What is a service-level agreement (SLA) ?
A Service-level agreement or commonly known as SLA. You might have heard of the term or seen it buried in an agreement you signed. But what exactly is it and how does it work in the real world?
Simply put, A service-level agreement (SLA) defines the level of service expected by a customer from a supplier, laying out the metrics by which that service is measured, and the remedies or penalties, if any, should the agreed-on service levels not be achieved. Usually, SLAs are between companies and external service providers, but they may also be between two departments within a company.
We like to think of an SLA as a guide that allows two parties to set proper expectation on when things will get done.
Now let’s take a look at some metrics to see how this applies and why the details are important.
Service availability: the amount of time the service is available for use. A telecom company's SLA, for example, may promise network availability of 99.999 percent (That works out to about five and a quarter minutes of downtime per year). In general, the more reliable a service is the better but that can come with a cost. We are used to many services just working all the time, but the reality is more complicated even major services such as Office 365 and G Suite have outages. Also, important to note that not all services need the same level of availability. For example, E-commerce operations typically have extremely aggressive SLAs (99.999 percent uptime is a not uncommon requirement for a site that generates millions of dollars an hour). But the same company might be fine if the fax is down for a few days.

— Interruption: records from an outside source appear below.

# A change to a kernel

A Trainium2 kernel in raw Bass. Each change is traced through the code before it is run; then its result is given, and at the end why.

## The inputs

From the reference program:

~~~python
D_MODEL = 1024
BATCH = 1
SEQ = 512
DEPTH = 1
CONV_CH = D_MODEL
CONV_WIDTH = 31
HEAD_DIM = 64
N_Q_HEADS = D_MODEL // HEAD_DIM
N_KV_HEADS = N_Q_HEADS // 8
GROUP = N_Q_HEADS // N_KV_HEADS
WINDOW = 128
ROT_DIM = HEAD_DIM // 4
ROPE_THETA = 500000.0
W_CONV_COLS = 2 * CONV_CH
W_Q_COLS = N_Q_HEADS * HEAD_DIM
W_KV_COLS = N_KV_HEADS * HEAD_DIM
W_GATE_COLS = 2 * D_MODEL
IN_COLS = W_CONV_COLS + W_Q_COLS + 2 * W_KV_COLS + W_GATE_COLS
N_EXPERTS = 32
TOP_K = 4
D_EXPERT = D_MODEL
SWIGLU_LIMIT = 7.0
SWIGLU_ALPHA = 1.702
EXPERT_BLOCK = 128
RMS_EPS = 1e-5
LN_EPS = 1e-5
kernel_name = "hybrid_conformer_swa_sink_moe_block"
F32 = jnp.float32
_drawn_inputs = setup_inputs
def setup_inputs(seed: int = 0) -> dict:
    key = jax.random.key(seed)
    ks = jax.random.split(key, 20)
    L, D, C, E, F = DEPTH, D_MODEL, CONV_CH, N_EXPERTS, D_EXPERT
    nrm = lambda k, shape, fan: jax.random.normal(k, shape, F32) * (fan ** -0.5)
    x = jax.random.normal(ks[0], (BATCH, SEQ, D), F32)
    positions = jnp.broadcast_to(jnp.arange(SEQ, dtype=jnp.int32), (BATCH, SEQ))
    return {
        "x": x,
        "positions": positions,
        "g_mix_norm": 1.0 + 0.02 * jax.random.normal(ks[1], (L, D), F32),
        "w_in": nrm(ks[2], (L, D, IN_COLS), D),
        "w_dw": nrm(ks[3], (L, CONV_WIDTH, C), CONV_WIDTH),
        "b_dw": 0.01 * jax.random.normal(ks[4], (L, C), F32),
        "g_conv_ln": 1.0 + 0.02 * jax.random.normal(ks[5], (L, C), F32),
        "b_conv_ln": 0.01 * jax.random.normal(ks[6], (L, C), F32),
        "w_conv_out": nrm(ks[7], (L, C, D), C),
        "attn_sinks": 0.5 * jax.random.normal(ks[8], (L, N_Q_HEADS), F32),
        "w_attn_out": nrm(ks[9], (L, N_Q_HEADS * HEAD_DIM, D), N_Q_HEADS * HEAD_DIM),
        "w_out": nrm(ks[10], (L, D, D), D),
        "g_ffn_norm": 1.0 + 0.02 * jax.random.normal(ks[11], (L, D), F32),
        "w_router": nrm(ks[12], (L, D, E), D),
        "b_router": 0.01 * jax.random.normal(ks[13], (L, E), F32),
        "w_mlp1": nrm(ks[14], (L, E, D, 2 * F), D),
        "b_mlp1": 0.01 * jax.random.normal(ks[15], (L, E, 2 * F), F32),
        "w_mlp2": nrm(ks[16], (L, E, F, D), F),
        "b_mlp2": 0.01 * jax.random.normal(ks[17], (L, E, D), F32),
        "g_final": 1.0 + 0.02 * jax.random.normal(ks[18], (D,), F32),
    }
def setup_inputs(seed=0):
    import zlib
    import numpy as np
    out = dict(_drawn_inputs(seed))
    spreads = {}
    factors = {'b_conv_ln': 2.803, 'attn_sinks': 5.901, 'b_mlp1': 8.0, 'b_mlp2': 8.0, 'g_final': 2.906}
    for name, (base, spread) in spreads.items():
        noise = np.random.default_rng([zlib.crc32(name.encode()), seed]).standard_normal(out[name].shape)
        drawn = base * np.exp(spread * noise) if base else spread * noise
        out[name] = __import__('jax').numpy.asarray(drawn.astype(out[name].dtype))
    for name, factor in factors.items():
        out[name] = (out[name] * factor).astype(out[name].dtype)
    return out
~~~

Response time: this is a key metric that gets used a lot but can be useless in many cases. This generally means how quickly a service provider will response to a request. While a response can be reassuring, what people really need is the issue to be resolved not just an acknowledgment of the issue. Many services providers automate the reply to tickets so that they can have a very quick “Response time”.

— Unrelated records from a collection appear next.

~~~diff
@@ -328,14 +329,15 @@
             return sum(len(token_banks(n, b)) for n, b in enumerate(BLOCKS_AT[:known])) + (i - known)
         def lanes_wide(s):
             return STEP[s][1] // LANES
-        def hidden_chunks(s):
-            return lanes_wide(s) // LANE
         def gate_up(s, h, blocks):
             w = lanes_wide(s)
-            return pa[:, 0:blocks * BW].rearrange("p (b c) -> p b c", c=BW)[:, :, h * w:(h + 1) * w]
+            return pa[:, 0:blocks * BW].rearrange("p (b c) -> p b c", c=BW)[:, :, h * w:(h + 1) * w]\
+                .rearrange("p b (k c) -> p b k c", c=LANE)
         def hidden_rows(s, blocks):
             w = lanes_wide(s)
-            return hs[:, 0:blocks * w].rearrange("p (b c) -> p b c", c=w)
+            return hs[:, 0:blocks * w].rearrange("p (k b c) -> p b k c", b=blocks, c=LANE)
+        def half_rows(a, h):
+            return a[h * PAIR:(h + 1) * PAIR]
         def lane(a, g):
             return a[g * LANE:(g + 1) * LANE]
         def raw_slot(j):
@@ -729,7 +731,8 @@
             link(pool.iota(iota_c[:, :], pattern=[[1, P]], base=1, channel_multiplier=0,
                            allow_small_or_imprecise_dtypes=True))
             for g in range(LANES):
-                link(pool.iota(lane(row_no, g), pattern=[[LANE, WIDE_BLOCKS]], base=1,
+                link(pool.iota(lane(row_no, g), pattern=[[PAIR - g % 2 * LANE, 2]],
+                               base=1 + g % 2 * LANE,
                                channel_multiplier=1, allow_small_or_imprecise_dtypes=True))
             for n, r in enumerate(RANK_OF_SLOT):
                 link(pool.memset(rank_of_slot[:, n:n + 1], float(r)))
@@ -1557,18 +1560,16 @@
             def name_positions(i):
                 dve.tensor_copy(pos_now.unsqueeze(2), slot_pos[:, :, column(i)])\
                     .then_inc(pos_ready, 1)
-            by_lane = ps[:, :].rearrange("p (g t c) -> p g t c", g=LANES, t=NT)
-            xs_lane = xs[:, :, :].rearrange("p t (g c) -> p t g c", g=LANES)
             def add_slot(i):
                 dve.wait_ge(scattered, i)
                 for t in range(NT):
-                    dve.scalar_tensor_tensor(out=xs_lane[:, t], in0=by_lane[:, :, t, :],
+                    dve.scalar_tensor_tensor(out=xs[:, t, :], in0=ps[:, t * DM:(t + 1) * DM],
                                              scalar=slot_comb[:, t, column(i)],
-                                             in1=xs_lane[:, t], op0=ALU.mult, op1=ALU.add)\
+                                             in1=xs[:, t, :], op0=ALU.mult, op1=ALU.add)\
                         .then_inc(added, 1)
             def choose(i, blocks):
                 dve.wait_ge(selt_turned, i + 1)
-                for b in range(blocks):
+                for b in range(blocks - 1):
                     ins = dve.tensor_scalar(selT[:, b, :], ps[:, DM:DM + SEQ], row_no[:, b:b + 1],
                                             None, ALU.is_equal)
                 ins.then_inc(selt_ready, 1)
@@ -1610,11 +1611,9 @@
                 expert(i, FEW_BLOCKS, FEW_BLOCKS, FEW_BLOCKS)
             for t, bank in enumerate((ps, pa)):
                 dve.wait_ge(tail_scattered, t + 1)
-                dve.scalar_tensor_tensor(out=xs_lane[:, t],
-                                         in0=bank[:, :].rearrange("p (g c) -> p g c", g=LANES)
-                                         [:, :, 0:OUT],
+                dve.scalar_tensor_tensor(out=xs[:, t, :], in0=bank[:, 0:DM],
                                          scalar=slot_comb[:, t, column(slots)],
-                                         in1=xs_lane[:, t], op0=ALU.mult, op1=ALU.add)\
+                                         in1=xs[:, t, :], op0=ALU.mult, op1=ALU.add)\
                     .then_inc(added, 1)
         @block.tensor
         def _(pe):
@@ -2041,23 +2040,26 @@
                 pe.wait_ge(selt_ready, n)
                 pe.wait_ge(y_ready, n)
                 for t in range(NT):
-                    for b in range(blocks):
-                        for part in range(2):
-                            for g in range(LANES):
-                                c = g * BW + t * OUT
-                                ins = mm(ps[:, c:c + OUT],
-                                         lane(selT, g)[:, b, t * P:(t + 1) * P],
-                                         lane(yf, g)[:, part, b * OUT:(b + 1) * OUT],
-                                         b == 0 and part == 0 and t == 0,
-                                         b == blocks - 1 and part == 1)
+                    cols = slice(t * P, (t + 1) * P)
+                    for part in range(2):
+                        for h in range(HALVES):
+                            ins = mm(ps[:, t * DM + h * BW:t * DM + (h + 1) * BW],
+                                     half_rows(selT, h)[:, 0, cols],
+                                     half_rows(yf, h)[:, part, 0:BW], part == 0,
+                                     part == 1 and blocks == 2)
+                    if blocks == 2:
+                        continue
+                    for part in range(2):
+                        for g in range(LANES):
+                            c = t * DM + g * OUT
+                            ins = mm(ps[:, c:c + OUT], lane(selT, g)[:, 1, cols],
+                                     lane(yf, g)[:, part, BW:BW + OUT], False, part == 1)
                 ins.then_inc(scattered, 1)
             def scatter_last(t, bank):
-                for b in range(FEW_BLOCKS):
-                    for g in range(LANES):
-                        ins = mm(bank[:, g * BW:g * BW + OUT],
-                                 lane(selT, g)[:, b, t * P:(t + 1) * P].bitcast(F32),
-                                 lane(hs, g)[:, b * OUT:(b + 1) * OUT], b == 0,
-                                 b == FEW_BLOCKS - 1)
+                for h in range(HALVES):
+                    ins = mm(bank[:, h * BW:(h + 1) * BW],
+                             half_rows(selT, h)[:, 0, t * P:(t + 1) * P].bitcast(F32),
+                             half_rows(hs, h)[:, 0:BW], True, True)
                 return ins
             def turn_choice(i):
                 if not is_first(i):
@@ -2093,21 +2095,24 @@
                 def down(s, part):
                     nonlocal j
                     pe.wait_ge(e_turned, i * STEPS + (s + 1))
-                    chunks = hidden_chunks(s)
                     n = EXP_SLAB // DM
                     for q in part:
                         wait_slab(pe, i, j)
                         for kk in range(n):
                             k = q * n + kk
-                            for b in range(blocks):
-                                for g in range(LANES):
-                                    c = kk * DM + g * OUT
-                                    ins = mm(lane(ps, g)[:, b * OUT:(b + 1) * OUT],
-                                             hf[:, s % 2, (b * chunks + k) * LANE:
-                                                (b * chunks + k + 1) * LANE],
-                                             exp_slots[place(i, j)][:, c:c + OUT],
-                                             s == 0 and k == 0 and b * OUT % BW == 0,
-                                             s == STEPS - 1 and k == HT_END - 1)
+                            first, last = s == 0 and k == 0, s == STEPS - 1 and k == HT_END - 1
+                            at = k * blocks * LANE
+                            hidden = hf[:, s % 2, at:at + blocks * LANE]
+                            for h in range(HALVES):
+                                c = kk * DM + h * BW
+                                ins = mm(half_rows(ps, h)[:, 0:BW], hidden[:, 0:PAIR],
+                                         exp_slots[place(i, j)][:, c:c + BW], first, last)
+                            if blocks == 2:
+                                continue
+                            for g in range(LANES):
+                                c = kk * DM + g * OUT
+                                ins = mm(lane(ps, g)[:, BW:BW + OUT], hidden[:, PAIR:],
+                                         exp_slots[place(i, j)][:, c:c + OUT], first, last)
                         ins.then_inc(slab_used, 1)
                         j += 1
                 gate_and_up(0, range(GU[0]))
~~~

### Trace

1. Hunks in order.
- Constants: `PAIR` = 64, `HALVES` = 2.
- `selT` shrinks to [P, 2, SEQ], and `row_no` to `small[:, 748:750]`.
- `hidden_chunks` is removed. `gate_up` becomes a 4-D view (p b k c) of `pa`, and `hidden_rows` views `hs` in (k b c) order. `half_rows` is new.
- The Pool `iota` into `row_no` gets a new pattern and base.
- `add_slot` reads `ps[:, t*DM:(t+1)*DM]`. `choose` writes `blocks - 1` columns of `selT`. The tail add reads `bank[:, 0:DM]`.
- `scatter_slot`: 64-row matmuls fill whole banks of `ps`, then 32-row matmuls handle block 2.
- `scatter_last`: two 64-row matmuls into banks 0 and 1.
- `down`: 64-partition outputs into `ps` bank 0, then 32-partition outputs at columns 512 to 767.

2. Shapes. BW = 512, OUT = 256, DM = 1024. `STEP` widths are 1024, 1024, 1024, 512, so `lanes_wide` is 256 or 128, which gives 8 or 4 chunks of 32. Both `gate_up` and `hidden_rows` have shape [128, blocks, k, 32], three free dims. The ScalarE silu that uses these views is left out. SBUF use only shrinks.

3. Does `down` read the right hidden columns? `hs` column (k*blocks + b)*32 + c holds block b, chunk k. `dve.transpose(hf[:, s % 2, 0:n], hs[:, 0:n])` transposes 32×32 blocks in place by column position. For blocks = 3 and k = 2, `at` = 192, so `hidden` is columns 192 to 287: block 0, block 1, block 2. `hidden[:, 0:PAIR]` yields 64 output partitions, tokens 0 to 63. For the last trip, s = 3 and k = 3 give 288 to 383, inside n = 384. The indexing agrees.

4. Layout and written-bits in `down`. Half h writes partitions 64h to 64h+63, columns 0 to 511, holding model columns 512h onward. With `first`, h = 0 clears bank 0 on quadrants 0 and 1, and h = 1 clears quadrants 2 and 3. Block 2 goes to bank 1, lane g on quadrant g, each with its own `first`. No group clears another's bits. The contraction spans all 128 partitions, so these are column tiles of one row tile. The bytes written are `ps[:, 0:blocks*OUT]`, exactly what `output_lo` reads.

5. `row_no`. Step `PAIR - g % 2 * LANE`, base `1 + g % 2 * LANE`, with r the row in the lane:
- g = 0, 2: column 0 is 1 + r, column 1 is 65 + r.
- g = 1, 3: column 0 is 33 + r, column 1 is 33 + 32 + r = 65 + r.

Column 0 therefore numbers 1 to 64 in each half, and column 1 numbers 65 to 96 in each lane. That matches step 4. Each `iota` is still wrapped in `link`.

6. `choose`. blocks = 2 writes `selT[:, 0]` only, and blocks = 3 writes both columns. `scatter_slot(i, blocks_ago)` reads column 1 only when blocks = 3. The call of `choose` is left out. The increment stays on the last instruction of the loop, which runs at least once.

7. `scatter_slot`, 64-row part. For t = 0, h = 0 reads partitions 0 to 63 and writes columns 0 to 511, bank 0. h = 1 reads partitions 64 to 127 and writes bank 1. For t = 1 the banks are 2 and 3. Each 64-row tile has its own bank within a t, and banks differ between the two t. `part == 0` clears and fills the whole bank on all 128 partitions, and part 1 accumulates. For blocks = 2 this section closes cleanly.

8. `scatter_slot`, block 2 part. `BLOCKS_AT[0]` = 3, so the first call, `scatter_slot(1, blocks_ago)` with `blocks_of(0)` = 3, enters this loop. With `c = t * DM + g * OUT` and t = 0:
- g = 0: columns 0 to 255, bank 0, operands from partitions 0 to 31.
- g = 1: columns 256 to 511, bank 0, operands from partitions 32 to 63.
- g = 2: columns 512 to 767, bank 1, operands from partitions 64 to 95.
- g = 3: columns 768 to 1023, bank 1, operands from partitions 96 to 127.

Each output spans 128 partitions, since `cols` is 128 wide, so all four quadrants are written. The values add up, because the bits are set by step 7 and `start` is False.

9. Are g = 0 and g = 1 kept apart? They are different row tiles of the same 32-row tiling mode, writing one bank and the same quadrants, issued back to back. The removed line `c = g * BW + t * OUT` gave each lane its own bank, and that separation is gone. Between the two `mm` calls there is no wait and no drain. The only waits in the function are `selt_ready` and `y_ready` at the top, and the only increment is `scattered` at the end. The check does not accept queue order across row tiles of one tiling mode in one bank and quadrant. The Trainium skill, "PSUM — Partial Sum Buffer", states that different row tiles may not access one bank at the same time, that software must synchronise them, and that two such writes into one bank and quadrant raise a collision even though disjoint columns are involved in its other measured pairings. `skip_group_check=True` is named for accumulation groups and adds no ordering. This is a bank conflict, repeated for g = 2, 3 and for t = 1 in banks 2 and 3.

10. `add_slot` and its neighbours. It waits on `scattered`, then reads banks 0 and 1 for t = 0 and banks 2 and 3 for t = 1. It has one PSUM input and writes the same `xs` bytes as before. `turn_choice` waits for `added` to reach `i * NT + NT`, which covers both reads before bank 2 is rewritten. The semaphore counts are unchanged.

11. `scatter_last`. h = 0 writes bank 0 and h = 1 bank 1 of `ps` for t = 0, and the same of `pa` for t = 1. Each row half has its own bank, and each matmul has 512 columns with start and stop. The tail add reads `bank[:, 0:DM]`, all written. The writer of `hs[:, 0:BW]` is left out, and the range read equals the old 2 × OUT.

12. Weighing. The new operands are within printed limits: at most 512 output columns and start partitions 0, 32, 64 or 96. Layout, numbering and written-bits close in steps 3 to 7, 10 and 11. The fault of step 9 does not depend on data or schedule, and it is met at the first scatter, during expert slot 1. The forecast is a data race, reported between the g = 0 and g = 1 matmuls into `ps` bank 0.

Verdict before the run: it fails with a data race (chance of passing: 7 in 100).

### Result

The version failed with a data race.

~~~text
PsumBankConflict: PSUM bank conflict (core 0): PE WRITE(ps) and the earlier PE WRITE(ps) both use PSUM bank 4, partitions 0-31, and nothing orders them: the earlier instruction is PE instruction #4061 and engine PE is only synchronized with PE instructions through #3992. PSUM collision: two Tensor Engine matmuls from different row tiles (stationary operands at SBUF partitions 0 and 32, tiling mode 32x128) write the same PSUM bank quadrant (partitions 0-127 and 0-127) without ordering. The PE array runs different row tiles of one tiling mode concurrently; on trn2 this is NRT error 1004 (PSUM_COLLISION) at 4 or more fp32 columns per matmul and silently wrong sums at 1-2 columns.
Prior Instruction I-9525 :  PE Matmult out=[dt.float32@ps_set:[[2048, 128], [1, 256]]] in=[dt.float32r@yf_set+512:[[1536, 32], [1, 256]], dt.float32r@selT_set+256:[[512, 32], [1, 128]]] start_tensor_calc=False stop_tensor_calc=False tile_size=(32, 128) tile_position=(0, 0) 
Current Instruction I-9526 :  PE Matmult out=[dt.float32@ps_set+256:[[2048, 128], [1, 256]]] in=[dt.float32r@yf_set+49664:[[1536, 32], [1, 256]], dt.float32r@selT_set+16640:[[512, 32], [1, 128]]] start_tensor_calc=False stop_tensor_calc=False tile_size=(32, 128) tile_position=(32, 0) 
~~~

Resolution time: this is usually the most important metric. General means how long after I submit my request will the request get taken care of. Usually this will depend on the time the issue was received and the priority of the issue. For example, an issue with a server that is mission critical would be flagged as High priority and require a faster resolution than a single user having an issue with Microsoft Word. One important point to keep in mind is that certain issues require multiple vendors to work together, and they may have different SLAs. Let’s say your Internet is not working you IT service provider determines the issue is with the ISP (Internet Service Provider) while your IT service provider’s SLA is 1 hour to resolve this type of outage. The ISP might have a 24 hour SLA. In this case your IT provider needs to wait for ISP to resolve the issue all they can do is follow-up.
In summary it’s important to understand what is mission critical for your business and make sure all your service providers can deliver the SLA you require.